Hugr’s Data Mesh Architecture: Enabling Conversational AI for Scalable Enterprise Analytics
Senior Software Developer, First Line Software
Bridging the Gap Between Humans and Data
Imagine walking into your office tomorrow and asking your AI assistant:
“Show me how customer sentiment changed after our latest product update, and correlate it with churn in the past quarter.”
A few seconds later, your dashboard lights up. The AI has already connected to your internal databases, added the relevant tables, analyzed trends, and summarized insights — all without SQL, manual queries, or BI reports. Just conversation.
This isn’t a scene from a sci-fi movie — it’s the emerging reality of “Talk to Data,” a new AI capability that allows people to interact with complex enterprise datasets as naturally as they talk to colleagues. And at the heart of this movement lies Hugr, an open-source data mesh platform that blends the rigor of data engineering with the intuition of language models.
Let’s look closely at one “Talk to Data” experience — developed by an AI engineer, Vladimir Gribanov.
From Prototype to Platform
The project was open-sourced in May 2025 and has since gained traction among data engineers and AI developers for its practical, modular approach to enterprise analytics.
At its core, Hugr (https://hugr-lab.github.io) provides a unified GraphQL API that enables users to query and join data from multiple structured sources — databases, data lakes, and even REST APIs — without the need to manually manage connectors or transformations. Think of it as a Hasura-style API generator, but optimized for data analysis, geoanalytics, and vector search.
The Data Mesh Approach
One of the central principles behind Hugr is data mesh architecture — an approach that decentralizes data ownership across business domains. In this model, each domain’s experts act as the “data product owners,” responsible for the quality and structure of their datasets. Hugr facilitates this by providing a modular, permission-aware architecture, allowing different teams to manage their data independently while exposing a unified query interface across the organization.

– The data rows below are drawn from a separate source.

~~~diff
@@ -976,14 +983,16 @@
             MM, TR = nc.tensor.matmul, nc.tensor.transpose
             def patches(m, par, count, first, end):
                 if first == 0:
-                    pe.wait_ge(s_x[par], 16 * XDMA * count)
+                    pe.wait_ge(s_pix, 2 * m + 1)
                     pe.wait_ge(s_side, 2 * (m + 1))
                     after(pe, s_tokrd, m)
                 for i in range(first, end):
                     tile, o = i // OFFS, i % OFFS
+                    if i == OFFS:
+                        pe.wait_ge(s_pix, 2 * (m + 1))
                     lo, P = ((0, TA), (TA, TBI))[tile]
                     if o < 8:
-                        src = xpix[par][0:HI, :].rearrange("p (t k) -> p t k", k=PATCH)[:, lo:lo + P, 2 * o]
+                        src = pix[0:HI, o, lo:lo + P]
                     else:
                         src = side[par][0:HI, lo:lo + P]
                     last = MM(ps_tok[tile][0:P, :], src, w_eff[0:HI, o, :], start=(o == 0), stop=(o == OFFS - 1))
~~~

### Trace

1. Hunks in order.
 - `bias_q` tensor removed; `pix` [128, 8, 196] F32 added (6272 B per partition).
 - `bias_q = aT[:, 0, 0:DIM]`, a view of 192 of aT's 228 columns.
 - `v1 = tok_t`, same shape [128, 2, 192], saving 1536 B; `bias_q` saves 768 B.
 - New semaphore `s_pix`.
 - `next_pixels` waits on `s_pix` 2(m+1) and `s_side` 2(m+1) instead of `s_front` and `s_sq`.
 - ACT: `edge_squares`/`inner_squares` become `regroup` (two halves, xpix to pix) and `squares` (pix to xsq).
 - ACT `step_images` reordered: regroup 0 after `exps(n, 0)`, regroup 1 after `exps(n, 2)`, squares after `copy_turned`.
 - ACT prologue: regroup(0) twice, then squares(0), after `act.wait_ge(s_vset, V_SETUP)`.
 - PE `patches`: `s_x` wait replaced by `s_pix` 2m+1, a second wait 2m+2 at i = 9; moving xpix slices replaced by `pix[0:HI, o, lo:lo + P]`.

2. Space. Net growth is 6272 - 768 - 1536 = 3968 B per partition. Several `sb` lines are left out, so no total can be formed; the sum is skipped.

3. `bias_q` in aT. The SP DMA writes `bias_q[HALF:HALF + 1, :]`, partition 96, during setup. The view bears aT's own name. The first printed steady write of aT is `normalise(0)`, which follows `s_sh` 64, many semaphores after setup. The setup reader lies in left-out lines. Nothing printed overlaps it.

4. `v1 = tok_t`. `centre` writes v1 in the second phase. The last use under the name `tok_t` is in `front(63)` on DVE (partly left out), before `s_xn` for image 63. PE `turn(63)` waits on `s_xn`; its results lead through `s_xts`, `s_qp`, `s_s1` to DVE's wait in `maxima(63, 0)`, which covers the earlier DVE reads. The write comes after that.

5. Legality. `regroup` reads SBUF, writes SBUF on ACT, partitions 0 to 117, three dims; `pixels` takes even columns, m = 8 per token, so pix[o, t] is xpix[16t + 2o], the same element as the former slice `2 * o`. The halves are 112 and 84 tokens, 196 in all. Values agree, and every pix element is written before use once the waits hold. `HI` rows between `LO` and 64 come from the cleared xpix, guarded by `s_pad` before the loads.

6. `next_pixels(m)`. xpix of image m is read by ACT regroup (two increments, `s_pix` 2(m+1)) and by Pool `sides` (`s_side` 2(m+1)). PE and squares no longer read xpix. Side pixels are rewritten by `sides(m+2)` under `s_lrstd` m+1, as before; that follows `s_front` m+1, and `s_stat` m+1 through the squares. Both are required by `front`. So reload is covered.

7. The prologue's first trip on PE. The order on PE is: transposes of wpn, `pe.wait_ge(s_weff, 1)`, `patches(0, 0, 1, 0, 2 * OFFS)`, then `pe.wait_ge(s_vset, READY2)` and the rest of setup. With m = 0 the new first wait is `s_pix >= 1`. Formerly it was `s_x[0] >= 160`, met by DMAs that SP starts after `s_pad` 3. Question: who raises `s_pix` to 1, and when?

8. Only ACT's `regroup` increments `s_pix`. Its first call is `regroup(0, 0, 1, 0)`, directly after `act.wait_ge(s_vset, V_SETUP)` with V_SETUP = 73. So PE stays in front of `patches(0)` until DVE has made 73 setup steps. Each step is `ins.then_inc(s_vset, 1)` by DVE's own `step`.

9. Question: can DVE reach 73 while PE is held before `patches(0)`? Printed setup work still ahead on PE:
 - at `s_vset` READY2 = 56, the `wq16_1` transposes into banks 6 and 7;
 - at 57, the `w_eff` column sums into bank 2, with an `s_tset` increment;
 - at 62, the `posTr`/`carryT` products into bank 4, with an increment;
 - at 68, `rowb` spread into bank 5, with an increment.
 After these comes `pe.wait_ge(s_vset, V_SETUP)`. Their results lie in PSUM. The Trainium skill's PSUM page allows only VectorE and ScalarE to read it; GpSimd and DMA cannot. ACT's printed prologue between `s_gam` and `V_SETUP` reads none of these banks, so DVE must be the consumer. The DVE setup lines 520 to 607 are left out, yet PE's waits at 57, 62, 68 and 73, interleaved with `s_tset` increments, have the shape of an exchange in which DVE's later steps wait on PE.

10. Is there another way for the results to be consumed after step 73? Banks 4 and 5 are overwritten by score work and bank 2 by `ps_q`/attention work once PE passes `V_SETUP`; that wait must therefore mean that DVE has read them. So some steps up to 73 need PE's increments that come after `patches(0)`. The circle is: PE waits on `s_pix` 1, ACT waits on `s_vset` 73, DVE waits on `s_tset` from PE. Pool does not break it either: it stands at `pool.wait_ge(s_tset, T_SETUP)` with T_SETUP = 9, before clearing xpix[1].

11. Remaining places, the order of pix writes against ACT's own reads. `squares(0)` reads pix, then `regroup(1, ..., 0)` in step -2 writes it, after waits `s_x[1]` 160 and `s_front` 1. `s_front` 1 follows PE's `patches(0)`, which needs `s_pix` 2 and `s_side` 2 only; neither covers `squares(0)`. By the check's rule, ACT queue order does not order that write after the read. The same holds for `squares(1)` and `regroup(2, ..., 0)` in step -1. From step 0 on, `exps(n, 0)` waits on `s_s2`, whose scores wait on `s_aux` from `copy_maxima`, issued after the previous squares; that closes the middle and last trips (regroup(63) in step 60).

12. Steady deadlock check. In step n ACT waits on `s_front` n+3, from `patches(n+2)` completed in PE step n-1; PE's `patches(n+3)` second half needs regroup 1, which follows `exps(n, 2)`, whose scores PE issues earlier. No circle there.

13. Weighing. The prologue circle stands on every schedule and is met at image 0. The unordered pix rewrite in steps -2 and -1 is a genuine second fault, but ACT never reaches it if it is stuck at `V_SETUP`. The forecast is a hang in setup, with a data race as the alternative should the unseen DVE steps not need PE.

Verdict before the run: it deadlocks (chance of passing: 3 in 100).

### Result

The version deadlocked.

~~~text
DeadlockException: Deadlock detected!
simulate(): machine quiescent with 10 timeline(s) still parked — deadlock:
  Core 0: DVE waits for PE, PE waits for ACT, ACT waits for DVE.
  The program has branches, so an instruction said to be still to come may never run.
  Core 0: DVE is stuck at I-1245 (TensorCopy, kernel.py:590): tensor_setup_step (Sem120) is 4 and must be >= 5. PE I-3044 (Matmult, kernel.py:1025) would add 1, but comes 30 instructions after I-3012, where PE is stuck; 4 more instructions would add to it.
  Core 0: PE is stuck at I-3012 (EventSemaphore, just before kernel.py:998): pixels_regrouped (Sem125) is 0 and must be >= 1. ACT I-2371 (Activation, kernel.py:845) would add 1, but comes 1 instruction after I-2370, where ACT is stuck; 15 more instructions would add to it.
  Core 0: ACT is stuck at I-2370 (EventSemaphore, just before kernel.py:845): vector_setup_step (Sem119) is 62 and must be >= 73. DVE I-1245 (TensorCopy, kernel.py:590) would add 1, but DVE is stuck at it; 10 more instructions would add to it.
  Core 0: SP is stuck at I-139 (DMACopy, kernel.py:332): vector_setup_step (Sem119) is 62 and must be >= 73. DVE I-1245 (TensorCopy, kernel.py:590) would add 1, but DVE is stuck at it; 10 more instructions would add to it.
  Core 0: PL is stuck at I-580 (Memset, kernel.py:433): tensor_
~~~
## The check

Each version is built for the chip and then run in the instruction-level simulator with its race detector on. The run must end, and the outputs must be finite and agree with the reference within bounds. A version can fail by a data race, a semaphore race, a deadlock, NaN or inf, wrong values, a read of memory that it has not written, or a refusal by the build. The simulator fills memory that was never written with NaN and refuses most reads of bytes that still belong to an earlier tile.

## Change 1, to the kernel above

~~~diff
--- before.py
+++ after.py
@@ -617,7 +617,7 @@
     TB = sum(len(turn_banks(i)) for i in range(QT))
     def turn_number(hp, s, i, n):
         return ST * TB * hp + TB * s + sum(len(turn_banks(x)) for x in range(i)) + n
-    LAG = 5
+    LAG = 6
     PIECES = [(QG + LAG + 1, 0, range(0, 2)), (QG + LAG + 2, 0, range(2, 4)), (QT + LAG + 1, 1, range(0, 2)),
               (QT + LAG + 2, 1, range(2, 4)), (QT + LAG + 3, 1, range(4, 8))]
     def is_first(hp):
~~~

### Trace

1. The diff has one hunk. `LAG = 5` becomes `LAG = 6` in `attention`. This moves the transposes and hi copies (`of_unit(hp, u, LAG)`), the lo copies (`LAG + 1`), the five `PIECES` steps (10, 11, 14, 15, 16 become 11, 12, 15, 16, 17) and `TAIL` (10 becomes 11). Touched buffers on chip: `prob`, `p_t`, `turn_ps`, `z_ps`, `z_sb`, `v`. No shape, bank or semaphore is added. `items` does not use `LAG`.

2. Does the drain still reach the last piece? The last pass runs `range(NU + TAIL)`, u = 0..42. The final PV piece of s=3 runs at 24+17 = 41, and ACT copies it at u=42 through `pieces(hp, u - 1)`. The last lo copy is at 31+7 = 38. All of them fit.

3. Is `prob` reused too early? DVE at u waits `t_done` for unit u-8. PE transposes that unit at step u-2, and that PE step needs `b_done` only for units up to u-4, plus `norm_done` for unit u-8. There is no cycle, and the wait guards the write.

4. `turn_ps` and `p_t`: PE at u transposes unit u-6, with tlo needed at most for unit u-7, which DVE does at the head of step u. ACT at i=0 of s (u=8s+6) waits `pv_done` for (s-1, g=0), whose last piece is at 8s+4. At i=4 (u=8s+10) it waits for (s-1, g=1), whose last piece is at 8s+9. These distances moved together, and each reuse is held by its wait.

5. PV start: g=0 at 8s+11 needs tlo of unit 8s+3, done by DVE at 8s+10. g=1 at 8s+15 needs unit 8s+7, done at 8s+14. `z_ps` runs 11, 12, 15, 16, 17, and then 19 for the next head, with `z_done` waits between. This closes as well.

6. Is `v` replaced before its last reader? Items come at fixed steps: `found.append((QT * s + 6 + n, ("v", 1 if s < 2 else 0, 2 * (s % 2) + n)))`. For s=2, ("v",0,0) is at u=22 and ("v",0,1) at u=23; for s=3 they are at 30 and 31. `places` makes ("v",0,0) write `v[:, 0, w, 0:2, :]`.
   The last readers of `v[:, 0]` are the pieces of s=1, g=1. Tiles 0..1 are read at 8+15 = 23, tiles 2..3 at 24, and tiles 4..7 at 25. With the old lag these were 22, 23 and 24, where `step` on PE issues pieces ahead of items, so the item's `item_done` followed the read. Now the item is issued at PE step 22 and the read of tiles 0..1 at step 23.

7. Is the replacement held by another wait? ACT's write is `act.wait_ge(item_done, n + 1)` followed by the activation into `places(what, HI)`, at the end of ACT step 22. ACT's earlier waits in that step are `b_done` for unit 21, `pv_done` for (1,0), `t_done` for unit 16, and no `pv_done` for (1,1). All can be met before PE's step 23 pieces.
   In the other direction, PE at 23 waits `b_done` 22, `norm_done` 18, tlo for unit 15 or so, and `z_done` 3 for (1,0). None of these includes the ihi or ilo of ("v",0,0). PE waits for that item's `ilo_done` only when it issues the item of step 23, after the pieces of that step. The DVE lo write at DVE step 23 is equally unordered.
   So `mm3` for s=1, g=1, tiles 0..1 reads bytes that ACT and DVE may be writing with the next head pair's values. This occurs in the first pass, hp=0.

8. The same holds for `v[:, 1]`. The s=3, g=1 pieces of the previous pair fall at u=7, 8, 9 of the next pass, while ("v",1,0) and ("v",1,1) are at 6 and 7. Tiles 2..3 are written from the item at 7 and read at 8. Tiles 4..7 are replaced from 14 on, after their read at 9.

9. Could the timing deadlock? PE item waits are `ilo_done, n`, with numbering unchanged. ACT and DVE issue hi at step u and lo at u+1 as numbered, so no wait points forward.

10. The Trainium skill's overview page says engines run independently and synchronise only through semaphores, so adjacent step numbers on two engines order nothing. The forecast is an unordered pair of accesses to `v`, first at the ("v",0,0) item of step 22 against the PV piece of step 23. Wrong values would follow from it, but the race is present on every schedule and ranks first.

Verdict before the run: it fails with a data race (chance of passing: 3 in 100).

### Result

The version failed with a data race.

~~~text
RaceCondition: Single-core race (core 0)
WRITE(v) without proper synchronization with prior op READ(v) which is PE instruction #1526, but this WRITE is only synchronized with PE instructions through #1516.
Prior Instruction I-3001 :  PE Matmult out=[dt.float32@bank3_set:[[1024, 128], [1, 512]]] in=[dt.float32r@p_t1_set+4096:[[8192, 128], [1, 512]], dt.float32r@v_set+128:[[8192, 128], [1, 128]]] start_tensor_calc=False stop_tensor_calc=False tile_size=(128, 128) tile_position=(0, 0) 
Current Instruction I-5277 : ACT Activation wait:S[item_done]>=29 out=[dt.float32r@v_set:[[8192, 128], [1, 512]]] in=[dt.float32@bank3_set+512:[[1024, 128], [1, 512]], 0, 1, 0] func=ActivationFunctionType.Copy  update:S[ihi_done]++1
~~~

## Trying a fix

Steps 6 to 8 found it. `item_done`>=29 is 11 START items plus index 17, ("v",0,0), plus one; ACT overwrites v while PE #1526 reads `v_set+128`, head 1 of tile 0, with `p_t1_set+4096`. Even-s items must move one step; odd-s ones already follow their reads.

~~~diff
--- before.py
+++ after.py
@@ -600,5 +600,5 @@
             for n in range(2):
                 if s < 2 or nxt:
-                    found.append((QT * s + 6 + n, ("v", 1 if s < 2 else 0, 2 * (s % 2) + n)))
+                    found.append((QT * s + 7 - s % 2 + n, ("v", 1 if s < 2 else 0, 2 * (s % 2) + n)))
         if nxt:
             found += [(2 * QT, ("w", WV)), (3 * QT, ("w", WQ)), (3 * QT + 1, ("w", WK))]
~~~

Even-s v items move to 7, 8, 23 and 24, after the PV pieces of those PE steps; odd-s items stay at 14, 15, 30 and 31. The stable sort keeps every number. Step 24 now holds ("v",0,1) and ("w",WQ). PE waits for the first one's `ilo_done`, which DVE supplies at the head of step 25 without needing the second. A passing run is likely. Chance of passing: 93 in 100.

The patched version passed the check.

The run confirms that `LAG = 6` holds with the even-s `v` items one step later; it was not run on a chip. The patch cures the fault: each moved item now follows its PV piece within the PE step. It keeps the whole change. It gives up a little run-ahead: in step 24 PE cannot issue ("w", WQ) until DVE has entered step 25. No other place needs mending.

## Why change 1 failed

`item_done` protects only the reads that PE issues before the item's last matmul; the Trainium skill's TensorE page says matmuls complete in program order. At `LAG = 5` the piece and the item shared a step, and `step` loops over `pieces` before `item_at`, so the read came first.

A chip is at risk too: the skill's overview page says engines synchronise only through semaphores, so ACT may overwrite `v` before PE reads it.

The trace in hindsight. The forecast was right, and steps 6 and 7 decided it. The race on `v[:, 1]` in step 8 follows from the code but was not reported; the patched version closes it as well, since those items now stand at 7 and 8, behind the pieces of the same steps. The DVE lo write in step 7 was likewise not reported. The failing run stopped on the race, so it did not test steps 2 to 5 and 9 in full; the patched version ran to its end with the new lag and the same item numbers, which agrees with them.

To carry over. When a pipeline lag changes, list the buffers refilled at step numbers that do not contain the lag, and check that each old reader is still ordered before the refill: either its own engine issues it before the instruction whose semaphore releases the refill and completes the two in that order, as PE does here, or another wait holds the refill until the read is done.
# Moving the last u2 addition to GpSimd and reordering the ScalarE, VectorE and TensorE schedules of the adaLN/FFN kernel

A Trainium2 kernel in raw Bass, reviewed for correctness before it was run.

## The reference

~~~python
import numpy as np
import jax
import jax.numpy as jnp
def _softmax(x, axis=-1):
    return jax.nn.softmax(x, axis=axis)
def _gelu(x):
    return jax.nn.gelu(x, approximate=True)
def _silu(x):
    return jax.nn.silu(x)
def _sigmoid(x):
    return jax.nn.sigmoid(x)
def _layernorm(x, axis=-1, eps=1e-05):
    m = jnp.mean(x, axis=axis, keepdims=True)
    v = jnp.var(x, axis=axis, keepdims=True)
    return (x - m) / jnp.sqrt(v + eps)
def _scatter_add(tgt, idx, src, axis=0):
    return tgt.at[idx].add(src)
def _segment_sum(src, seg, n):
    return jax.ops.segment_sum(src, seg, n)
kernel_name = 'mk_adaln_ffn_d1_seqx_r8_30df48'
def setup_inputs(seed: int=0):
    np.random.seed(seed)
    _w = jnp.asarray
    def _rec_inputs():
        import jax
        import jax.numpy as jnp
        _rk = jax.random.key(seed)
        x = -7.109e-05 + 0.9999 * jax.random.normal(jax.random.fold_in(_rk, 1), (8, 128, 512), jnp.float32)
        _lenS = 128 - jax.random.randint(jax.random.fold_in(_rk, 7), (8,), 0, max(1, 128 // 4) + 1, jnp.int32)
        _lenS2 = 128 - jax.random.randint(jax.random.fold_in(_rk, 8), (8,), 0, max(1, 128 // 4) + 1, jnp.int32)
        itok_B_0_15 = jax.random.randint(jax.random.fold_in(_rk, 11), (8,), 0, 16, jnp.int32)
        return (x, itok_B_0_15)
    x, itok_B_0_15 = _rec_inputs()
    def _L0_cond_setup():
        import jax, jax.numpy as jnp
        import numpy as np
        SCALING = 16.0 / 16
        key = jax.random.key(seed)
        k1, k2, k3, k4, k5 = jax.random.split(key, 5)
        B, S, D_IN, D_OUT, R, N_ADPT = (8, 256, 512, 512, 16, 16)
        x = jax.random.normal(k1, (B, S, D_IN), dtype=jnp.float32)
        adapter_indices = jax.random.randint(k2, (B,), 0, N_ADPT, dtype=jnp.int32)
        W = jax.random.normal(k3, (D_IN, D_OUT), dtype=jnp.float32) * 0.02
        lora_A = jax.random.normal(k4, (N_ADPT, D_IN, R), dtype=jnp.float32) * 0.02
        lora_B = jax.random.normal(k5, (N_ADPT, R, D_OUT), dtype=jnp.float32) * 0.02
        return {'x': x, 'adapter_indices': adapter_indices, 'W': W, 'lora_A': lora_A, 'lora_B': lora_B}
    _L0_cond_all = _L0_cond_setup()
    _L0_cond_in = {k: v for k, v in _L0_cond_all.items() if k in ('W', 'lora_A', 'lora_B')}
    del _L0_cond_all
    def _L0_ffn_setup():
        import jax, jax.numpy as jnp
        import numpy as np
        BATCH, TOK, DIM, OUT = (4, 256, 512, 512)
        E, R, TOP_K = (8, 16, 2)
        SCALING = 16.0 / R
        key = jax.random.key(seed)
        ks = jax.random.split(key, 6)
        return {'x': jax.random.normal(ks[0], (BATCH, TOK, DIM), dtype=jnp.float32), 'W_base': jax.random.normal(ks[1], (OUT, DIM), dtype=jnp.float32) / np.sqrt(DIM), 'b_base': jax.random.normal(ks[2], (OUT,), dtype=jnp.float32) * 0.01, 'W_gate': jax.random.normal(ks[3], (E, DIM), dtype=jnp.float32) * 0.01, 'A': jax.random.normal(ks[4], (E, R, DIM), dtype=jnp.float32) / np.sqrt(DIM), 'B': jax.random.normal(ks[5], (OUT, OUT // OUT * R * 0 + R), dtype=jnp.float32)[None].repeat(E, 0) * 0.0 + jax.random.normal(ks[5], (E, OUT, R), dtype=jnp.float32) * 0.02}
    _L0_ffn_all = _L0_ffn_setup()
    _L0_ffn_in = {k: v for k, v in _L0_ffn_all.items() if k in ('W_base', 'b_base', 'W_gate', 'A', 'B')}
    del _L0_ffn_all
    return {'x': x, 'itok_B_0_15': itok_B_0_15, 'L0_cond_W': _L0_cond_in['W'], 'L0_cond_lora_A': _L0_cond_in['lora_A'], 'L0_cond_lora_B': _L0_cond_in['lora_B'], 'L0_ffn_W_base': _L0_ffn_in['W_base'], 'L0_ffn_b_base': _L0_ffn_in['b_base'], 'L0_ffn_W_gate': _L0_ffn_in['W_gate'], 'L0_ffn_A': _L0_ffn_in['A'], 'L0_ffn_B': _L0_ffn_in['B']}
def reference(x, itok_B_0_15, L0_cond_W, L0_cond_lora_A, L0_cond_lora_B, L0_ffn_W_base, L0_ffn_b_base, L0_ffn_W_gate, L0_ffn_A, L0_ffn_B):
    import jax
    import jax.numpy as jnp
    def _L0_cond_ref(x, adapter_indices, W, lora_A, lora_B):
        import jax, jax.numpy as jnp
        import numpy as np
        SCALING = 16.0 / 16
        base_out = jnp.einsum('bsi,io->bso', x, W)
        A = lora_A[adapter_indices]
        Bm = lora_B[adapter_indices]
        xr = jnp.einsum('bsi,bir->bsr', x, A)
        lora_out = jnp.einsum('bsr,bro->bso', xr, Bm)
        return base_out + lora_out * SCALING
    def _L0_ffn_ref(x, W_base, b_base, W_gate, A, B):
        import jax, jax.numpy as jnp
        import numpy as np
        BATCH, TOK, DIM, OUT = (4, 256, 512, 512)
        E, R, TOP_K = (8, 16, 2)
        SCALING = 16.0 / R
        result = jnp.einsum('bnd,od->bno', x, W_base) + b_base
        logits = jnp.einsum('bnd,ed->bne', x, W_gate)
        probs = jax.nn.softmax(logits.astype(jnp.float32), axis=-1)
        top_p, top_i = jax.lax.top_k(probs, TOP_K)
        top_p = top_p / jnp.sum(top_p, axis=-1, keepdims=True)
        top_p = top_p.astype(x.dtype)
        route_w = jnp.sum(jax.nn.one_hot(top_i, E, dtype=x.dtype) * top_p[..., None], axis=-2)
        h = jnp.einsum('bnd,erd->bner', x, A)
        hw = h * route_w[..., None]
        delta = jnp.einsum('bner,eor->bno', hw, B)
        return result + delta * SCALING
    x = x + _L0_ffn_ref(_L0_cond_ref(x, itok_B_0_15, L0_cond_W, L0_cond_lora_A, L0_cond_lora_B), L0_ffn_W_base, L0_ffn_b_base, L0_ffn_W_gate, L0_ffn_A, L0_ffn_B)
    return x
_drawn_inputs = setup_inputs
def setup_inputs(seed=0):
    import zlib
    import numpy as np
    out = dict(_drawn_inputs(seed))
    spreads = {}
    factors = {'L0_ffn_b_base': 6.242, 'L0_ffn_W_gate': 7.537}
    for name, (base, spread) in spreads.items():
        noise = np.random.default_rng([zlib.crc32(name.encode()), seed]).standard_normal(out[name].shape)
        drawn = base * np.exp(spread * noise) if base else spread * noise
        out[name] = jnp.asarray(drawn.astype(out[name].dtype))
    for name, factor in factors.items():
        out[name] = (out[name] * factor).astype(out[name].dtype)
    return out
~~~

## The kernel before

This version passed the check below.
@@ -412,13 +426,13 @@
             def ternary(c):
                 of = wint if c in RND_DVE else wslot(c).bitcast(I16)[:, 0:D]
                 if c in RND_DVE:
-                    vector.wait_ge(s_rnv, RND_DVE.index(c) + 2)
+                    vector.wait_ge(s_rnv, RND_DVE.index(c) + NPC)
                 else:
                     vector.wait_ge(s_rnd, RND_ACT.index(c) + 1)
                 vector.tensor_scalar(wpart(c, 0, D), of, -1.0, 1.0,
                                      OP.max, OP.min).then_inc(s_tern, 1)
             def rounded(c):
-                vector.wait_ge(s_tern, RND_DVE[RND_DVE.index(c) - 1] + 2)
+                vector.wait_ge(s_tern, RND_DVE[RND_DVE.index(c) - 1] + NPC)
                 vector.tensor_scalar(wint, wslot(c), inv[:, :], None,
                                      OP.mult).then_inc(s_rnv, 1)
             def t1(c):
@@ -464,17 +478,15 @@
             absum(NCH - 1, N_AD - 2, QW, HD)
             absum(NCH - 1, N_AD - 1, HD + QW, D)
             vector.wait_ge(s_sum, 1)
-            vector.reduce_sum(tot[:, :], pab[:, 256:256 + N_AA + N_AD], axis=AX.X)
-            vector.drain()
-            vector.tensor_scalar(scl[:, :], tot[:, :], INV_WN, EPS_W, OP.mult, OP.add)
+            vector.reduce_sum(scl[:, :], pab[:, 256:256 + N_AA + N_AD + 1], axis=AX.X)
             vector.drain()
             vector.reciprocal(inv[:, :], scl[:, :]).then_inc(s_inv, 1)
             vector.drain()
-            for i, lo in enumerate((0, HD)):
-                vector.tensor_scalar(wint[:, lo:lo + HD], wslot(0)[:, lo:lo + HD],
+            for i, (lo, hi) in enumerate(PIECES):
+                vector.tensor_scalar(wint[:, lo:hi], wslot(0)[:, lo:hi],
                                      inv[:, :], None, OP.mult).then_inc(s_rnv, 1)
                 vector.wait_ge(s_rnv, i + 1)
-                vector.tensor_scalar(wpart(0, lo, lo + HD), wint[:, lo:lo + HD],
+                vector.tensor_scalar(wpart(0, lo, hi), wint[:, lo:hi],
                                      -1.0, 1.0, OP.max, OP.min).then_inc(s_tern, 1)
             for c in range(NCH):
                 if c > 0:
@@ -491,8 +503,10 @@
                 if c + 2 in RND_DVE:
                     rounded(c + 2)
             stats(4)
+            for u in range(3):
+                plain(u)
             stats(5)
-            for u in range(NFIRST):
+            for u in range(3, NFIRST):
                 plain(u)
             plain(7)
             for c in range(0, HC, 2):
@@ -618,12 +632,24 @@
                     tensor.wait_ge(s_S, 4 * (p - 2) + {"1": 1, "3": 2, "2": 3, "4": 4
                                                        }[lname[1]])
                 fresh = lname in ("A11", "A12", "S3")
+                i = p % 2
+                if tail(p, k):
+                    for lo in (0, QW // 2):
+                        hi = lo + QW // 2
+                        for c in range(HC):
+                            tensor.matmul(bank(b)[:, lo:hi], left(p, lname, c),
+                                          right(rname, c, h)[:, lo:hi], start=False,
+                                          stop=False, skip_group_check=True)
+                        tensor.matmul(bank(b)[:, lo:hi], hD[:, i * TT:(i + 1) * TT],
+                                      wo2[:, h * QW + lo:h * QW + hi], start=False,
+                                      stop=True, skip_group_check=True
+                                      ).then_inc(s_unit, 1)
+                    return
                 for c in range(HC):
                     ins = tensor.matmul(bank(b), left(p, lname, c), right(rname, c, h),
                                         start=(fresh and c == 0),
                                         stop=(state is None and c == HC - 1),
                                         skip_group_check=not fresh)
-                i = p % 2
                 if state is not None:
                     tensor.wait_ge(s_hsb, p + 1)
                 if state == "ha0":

The system supports role-based access control via OpenID Connect, enabling secure and granular authorization for every query, introspection, and data operation.
Technical Foundation and Features
Hugr’s engine runs on DuckDB, an in-memory analytical query engine that excels at handling complex analytical workloads. Its architecture supports:
- Multi-level caching — both in-memory and distributed (via Redis or Memcached)
- Integration with popular object storages — AWS S3, Azure Blob, Google Cloud, Cloudflare R2, and MinIO
- Support for multiple data formats — CSV, Parquet, Excel, GeoJSON, and JSON
- Federated querying — enabling joins across heterogeneous data sources, including REST APIs
- Native support for PostgreSQL – filters, joins and aggregations pushdown
- Vector and semantic search — for AI-driven insights and contextual retrieval
This blend of traditional data engineering with modern AI-oriented features positions Hugr as a bridge between enterprise data management and AI analytics.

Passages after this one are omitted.